This dehydration may be carried out intermittently, the sunshine
may for example partially dehydrate the material on the first day,
and may complete the dehydration over the following days with a
possibility of discharging heat if need be. [0060] Such a system
enables a good control of the heat withdrawal phase. As during the
heat charging phase, the heat stored may be returned in several
steps, by controlling the amount of gas adsorbed. [0061] The
ettringite has a low storage temperature, of the order of
60.degree. C. This temperature may easily be achieved by means of a
conventional solar collector. [0062] The ettringitic material is a
monolithic material, which is perfectly suitable for use in a
facility in the form of walls and/or bricks and/or partitions,
unlike a powder bed. The cementitious material may either be
self-supporting or be used as a load-bearing structure within an
edifice consisting of several materials. Indeed, its compressive
mechanical strength is between 0.1 MPa and 70 MPa. [0063] It may
lead to long heat withdrawal phases. Indeed, the physicochemical
combination of the storage process gives the material a long
discharging phase. During the initial heat-discharging phase it is
the physical adsorption (exothermic reaction) which leads to the
increase in the temperature over several hours, then the
temperature is maintained or even increased by the exothermic
hydration, of which the kinetics are slow and may last several
days.
[0064] Given below is a detailed description of a preferred
embodiment of an energy storage/withdrawal system according to the
invention and of the associated storage/withdrawal process, by
referring to the following figures:
[0065] FIG. 1 is a general schematic view of a storage/withdrawal
system according to the invention,
[0066] FIG. 2 is a schematic view of the part of the system from
FIG. 1 required for the heat storage phase,
[0067] FIG. 3 is a schematic view of the part of the system from
FIG. 1 required for the heat withdrawal phase,
[0068] FIG. 4 is a schematic view of a thermochemical reactor of a
storage/withdrawal system according to the invention,
[0069] FIG. 5 is a diagram illustrating an example of the variation
of the temperature in a cementitious material of a
storage/withdrawal system according to the invention, during a heat
withdrawal phase,
[0070] FIG. 6 is a diagram illustrating an example of the variation
of the temperature in a cementitious material of a
storage/withdrawal system according to the invention, during two
heat withdrawal cycles.
[0071] In order to facilitate the reading of the detailed
description, a "storage/withdrawal system" will be denoted under
the simple designation "system". Similarly, a "storage/withdrawal
process" will be denoted under the simple designation
"process".
[0072] A cementitious material 1 of a system according to the
invention is intended to form the constituent material of the walls
and/or various partitions of an industrial facility or of a
domestic dwelling. In order to describe the operating principle of
such a system and the various steps of the associated process, the
detailed description will focus on a system comprising a
thermochemical reactor, the structure and the physicochemical
properties of which are representative of those of the walls or
partitions that would be formed by this cementitious material.

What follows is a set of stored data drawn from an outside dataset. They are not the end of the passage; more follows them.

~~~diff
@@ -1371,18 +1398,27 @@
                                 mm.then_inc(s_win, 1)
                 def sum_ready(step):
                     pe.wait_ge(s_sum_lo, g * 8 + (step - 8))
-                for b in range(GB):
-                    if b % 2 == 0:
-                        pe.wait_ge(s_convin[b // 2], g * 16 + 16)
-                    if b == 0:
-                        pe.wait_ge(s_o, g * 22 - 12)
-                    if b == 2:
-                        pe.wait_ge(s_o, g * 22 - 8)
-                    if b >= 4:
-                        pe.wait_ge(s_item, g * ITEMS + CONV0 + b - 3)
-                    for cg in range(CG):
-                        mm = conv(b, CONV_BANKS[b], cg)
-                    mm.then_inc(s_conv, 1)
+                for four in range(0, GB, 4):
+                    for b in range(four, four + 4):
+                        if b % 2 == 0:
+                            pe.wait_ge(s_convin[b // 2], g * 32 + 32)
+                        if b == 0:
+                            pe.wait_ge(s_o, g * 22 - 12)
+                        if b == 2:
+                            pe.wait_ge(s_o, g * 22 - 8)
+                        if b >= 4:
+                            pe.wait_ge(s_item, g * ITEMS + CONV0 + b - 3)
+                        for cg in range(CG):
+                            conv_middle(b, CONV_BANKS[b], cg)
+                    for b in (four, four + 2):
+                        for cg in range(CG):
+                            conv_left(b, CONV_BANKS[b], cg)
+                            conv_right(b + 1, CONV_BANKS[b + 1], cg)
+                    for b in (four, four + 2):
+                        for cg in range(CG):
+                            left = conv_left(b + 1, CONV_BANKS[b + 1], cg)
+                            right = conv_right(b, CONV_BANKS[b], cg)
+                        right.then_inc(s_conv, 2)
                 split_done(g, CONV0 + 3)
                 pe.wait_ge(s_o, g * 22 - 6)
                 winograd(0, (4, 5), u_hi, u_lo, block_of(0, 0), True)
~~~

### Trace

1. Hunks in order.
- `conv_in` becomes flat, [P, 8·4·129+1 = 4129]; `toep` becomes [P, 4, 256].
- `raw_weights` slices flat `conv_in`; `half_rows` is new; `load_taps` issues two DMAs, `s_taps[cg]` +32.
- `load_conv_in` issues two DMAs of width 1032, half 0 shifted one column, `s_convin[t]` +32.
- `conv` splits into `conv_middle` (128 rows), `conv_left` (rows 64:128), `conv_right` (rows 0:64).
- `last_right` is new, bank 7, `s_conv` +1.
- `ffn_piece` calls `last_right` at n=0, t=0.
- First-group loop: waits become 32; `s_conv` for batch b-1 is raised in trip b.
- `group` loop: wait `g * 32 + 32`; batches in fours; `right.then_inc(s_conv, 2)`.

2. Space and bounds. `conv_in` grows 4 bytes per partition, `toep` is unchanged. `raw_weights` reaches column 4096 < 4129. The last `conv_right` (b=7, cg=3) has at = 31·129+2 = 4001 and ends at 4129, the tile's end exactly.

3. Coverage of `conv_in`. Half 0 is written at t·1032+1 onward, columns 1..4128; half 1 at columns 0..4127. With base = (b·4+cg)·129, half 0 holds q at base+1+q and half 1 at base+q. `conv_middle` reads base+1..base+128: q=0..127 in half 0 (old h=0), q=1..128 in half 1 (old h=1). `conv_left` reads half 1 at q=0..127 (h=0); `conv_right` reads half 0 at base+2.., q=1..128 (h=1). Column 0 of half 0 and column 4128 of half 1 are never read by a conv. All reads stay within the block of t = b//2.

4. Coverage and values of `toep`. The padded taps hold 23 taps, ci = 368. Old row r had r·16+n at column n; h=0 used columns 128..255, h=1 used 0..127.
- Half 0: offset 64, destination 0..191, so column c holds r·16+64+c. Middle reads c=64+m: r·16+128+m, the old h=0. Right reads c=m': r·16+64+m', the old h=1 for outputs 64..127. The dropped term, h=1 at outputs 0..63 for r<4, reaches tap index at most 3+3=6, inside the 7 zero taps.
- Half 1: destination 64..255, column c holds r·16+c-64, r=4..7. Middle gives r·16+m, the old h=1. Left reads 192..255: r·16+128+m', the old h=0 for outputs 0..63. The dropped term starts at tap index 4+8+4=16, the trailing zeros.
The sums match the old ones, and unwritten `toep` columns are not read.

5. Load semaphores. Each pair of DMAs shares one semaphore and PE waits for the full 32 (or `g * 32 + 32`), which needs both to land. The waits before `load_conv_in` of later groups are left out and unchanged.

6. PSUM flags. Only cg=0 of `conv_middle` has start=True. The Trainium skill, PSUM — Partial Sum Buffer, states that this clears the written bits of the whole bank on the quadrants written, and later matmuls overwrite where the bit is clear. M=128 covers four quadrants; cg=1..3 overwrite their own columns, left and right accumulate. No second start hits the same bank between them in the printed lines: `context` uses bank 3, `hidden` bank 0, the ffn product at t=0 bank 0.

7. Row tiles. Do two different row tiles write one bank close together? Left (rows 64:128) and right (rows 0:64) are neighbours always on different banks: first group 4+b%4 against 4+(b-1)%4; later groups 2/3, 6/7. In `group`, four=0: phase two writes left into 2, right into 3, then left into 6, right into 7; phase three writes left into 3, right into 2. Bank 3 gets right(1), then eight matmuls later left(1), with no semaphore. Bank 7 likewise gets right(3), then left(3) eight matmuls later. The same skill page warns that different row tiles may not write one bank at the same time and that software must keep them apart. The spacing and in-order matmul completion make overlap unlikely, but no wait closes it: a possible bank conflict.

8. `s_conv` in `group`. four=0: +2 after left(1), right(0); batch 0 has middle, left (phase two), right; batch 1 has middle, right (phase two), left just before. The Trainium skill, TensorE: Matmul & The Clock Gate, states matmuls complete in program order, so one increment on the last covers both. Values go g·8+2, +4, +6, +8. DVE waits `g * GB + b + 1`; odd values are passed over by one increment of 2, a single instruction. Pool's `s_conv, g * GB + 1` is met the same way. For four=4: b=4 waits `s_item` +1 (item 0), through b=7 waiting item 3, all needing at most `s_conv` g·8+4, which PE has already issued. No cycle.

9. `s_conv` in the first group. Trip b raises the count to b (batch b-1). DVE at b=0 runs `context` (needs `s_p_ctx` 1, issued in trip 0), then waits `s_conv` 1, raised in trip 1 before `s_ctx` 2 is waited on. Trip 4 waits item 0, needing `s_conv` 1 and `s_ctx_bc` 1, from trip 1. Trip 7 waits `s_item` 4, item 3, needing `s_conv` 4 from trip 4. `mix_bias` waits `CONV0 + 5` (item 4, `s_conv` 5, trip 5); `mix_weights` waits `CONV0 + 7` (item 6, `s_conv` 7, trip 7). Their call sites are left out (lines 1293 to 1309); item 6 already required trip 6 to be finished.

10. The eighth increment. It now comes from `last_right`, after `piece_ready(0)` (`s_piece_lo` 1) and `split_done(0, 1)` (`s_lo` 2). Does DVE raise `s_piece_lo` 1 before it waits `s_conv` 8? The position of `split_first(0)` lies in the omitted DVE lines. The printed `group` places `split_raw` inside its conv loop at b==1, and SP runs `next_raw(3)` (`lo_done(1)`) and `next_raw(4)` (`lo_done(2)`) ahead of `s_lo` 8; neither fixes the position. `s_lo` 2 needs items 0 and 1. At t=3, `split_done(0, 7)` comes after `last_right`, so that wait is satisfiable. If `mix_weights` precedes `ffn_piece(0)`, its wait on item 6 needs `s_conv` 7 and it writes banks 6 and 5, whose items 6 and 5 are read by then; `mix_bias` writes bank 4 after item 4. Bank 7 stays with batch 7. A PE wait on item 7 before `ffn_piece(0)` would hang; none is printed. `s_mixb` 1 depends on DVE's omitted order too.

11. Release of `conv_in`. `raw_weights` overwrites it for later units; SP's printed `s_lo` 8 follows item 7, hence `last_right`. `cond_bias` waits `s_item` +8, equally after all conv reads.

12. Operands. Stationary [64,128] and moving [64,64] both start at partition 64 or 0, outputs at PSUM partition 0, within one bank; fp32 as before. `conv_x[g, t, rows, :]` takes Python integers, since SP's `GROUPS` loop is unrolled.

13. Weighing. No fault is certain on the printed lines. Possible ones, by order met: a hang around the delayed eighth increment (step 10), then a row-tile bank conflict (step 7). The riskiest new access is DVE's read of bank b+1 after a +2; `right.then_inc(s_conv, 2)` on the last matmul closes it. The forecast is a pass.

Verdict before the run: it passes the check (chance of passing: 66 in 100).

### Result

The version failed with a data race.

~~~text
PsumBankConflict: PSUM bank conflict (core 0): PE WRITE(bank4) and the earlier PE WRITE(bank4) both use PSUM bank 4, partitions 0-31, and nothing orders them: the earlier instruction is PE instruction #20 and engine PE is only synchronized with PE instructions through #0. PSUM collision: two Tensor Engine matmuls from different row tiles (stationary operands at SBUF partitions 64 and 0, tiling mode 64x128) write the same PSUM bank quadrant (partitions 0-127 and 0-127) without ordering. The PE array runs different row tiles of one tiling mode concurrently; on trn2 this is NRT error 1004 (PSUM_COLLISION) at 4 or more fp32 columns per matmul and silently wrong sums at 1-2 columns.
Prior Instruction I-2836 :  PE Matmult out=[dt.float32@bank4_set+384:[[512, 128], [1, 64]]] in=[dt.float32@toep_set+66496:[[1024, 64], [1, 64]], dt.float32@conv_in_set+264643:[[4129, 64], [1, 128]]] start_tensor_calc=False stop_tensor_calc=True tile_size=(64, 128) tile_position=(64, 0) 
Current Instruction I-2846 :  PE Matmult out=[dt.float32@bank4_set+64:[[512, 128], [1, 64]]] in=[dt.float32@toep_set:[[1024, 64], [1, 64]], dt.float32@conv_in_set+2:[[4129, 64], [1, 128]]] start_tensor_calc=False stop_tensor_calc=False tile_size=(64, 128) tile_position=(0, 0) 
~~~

[0073] By referring to FIG. 1, a system 100 according to the
invention comprises a circuit 8 for circulation of a heat transfer
fluid, comprising a source 2 of said fluid, a wetting device 3, a
heating device 4, the thermochemical reactor 5 comprising the
cementitious material 1, and an outlet 6 of this heat transfer
fluid. In the example considered, the source 2 of heat transfer
fluid is a nitrogen cylinder. The wetting device 3 comprises at
least one bubbler 7 suitable for charging the nitrogen with water,
it being possible for said water to be present in the form of a
liquid or vapour. The circuit 8 has at least one flowmeter 9 that
makes it possible to measure the nitrogen flow rate and therefore
to control it. The heating device 4 comprises at least one solar
collector or another source of preferentially renewable energy able
to recover heat over a temperature range between 30.degree. C. and
100.degree. C. The heating device 4 and the wetting device 3 may be
activated independently of one another and may therefore operate
alternately. The circuit 8 passes firstly through the wetting
device 3, then through the heating device before passing through
the thermochemical reactor 5, the fluid resulting from the passage
through said reactor 5 then being discharged to the atmosphere in
order to heat a room or a premises.
[0074] By referring to FIG. 4, the thermochemical reactor 5
comprises a shell 10 consisting of a cylindrical wall enclosing a
monolithic cementitious material 1 comprising a large mass fraction
of ettringite, of between 20% and 90%. This material 1 constitutes
a cylindrical block having the following characteristics: [0075] a
high porosity of between 10% and 90%, [0076] a permeability of
between 10.sup.-17 m.sup.2 and 10.sup.-11 m.sup.2, [0077] a
mechanical strength of between 0.1 MPa and 70 MPa.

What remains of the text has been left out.